INFORMATION GIVEN.
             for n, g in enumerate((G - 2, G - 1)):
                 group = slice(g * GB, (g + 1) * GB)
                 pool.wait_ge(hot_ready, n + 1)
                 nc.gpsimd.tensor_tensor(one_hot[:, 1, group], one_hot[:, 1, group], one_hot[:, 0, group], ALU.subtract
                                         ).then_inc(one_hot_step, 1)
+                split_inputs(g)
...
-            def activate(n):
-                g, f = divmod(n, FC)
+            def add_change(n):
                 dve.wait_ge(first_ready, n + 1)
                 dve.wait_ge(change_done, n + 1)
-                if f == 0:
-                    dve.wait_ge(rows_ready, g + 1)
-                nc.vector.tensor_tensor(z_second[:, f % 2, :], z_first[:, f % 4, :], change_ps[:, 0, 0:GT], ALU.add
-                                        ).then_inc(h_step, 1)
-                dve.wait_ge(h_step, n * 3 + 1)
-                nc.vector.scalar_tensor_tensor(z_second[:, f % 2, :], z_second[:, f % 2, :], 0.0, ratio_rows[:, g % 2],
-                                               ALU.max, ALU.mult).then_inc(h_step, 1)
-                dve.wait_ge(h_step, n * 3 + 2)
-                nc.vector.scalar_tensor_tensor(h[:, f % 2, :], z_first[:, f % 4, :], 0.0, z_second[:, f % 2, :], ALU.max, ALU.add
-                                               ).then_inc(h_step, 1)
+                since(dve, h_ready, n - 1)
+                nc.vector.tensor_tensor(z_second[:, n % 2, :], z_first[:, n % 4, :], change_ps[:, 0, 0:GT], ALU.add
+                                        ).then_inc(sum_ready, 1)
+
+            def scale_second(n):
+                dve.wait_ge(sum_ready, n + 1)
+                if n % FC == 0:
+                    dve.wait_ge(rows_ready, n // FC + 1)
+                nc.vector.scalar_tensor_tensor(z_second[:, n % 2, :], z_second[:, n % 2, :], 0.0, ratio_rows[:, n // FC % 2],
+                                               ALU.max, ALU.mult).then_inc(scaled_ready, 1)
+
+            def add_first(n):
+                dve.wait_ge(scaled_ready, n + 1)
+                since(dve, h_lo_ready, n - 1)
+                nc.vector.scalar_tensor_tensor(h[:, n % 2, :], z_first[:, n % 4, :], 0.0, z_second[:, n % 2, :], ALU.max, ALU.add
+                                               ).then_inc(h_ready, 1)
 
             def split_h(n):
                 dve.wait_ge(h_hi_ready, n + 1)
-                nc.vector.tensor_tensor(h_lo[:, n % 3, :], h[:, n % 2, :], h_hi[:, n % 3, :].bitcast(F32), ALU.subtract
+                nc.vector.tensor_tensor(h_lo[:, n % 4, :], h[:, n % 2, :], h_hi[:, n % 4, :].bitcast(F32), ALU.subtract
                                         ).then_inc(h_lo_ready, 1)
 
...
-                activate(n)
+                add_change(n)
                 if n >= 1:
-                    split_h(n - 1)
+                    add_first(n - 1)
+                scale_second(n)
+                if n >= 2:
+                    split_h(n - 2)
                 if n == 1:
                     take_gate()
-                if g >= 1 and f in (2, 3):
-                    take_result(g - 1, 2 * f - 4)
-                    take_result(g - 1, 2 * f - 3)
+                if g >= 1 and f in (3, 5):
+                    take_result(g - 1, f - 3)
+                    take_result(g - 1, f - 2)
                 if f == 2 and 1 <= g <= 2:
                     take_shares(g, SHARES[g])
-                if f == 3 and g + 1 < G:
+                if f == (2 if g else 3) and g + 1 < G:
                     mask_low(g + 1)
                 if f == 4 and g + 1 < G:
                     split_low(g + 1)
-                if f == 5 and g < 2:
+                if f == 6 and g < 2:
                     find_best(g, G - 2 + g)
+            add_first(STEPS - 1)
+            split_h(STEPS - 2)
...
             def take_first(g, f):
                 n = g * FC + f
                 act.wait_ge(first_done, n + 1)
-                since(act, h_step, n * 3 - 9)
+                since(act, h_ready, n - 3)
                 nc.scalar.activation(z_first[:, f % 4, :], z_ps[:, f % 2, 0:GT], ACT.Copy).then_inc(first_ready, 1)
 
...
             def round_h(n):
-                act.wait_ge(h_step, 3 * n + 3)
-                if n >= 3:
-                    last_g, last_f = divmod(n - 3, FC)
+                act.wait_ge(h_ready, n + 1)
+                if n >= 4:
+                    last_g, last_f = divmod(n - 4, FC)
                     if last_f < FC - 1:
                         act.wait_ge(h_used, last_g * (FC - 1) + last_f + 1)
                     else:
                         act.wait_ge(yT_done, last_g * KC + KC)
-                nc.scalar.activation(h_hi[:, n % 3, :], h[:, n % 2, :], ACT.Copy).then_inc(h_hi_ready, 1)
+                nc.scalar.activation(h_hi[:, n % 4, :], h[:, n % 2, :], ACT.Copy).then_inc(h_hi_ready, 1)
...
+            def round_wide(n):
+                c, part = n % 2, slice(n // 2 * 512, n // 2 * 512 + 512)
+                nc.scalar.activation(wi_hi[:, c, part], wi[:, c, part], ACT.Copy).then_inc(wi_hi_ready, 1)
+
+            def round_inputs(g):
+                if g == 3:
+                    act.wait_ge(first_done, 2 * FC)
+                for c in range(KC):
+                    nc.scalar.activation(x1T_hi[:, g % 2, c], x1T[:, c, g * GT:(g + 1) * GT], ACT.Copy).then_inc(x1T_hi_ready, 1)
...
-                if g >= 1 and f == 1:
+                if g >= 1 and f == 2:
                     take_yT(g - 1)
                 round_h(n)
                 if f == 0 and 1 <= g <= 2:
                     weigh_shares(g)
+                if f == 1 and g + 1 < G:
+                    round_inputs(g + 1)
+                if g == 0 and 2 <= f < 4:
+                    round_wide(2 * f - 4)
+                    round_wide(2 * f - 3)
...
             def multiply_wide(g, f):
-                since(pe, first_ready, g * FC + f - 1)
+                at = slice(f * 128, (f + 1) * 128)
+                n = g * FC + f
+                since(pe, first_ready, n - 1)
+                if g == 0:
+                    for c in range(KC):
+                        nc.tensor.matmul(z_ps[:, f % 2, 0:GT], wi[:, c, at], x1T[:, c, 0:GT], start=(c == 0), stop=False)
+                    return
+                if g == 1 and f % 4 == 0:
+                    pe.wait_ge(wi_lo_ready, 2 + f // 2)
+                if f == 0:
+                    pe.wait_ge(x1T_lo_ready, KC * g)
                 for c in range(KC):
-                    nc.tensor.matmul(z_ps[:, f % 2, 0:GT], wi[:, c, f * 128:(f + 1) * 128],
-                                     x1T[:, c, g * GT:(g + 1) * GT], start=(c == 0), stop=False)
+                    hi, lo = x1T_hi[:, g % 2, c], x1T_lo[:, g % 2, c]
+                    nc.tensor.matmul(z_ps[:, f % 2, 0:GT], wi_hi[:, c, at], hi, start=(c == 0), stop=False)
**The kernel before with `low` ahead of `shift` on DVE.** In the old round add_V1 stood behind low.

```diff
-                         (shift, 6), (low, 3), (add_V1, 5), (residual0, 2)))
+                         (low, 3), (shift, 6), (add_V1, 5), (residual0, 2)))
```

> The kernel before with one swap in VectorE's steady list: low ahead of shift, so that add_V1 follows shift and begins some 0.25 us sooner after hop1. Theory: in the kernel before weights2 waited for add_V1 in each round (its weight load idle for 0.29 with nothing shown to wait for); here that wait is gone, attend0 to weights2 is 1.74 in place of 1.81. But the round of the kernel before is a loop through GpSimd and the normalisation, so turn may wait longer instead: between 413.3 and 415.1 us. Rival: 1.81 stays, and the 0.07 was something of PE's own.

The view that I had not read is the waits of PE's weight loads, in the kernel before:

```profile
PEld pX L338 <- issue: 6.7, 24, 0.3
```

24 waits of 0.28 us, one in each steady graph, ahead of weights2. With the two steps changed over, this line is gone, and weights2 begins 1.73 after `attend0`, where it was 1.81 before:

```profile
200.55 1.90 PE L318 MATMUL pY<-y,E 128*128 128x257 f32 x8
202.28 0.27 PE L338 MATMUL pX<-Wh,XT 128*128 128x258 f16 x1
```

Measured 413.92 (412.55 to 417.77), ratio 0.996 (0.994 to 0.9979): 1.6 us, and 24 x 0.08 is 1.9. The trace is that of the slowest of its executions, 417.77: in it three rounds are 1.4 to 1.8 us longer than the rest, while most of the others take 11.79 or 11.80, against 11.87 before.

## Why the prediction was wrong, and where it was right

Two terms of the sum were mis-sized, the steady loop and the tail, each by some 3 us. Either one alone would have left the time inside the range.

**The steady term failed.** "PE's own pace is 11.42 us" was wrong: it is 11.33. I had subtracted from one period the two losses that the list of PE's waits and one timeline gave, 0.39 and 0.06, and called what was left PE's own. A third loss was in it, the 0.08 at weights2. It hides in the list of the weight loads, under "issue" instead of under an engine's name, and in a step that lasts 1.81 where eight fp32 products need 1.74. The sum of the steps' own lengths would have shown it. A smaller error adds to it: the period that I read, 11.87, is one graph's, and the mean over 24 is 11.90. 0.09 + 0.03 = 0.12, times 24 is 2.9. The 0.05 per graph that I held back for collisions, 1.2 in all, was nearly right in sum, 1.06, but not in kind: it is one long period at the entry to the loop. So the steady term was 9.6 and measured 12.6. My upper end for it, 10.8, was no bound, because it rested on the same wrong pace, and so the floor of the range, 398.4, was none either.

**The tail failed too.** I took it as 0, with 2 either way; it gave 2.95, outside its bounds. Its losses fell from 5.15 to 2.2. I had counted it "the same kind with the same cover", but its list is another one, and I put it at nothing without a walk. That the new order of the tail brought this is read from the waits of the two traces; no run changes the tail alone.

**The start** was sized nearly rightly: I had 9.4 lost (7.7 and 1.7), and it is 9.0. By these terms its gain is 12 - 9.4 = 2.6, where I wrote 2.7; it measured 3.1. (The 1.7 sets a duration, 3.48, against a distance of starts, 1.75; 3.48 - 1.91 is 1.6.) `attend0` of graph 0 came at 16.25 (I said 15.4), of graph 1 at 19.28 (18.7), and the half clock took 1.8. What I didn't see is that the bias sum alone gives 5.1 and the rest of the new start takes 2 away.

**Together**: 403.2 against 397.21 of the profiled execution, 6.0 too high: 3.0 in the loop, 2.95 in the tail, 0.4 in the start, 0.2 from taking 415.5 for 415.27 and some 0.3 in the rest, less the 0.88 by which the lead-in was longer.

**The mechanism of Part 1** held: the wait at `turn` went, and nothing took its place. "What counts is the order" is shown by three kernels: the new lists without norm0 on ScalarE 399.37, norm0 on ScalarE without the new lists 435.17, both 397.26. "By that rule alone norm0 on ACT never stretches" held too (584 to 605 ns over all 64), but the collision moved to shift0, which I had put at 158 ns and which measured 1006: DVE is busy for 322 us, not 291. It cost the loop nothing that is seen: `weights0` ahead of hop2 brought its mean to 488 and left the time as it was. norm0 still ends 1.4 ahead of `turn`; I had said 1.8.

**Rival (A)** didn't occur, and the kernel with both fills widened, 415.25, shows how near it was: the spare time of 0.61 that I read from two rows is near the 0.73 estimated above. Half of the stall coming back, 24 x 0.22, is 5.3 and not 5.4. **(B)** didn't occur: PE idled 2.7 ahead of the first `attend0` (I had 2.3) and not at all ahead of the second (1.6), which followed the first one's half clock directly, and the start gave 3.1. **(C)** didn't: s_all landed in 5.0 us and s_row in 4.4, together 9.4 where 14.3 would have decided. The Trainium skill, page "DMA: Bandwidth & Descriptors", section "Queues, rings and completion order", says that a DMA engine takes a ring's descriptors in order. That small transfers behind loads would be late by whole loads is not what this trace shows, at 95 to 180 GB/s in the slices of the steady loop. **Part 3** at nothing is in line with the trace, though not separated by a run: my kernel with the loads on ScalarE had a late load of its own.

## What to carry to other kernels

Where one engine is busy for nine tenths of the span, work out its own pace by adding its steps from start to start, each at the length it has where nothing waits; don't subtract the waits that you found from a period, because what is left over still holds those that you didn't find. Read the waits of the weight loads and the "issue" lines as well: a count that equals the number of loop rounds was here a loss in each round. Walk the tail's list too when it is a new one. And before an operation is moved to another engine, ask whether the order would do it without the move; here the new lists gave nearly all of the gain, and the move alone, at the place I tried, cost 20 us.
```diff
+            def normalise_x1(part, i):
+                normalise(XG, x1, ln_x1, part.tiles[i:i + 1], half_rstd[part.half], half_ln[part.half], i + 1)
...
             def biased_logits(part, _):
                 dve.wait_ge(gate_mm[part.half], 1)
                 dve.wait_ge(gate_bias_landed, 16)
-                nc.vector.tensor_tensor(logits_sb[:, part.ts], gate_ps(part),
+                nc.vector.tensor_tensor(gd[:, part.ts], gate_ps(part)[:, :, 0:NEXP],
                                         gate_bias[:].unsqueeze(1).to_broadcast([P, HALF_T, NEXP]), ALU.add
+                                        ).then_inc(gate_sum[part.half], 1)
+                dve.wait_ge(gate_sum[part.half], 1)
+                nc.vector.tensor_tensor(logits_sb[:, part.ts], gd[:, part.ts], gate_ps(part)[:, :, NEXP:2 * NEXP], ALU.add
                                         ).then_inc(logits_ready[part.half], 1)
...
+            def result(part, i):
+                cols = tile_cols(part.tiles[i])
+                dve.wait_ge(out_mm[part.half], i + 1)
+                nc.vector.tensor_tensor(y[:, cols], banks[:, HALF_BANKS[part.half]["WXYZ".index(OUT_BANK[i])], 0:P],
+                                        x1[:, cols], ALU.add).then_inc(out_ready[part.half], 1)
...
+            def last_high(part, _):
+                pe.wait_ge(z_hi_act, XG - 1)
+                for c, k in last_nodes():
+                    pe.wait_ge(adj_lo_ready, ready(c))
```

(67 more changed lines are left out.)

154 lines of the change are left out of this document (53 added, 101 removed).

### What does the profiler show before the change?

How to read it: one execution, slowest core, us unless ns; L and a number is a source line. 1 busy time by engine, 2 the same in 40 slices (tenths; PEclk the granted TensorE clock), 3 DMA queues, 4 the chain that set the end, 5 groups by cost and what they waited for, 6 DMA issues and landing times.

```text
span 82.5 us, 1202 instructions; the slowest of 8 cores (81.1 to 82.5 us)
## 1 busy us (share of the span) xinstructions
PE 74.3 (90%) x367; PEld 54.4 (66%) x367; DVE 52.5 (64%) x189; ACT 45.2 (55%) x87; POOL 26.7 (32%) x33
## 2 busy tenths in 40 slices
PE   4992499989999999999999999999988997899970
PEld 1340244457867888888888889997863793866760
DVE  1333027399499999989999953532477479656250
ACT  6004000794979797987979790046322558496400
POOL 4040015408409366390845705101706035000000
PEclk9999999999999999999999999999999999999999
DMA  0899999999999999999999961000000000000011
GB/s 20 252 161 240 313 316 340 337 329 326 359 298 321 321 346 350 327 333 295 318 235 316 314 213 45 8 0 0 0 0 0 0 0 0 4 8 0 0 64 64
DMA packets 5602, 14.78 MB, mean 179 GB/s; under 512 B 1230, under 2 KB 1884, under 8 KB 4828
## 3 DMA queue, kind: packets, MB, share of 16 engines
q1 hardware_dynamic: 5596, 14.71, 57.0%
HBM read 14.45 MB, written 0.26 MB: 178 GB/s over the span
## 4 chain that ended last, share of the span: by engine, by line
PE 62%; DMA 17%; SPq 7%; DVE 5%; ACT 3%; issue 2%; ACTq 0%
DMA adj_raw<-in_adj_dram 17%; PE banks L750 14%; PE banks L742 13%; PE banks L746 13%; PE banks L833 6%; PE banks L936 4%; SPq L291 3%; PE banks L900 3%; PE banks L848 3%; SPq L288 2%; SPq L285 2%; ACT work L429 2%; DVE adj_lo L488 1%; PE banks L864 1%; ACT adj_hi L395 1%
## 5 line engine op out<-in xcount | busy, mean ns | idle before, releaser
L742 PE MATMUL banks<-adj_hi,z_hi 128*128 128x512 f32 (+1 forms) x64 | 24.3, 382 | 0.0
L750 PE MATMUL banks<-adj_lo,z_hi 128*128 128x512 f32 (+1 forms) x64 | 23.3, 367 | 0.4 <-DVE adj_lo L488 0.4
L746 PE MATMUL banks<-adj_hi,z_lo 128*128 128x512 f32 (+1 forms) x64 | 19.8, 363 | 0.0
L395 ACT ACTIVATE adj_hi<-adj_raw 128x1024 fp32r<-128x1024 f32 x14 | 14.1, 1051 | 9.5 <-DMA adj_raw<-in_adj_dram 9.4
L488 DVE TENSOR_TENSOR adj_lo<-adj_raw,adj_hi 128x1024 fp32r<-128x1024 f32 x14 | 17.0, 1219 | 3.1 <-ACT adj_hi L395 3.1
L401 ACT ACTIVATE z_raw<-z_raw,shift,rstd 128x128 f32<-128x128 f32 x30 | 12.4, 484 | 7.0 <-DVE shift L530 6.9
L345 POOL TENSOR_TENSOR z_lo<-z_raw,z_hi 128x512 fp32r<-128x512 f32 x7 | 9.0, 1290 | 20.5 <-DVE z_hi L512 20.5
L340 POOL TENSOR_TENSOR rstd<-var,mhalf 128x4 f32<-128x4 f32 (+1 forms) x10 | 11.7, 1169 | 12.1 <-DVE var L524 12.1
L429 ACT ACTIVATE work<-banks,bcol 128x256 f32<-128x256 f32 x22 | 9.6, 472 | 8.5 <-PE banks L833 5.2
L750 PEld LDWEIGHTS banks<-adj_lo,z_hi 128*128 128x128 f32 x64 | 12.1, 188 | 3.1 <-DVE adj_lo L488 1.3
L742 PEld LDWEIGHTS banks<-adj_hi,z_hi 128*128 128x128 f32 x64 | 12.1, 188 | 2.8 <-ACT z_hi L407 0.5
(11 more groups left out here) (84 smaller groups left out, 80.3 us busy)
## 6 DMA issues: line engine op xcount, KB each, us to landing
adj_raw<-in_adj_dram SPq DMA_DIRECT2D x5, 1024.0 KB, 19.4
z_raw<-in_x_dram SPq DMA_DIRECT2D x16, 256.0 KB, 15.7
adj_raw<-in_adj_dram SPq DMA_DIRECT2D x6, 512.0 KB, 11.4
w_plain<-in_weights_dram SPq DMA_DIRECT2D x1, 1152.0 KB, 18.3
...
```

EXERCISE. Please give the number of lines in the listing above that contain the string "since", without anything else.

ANSWER FOR THIS EXERCISE. 6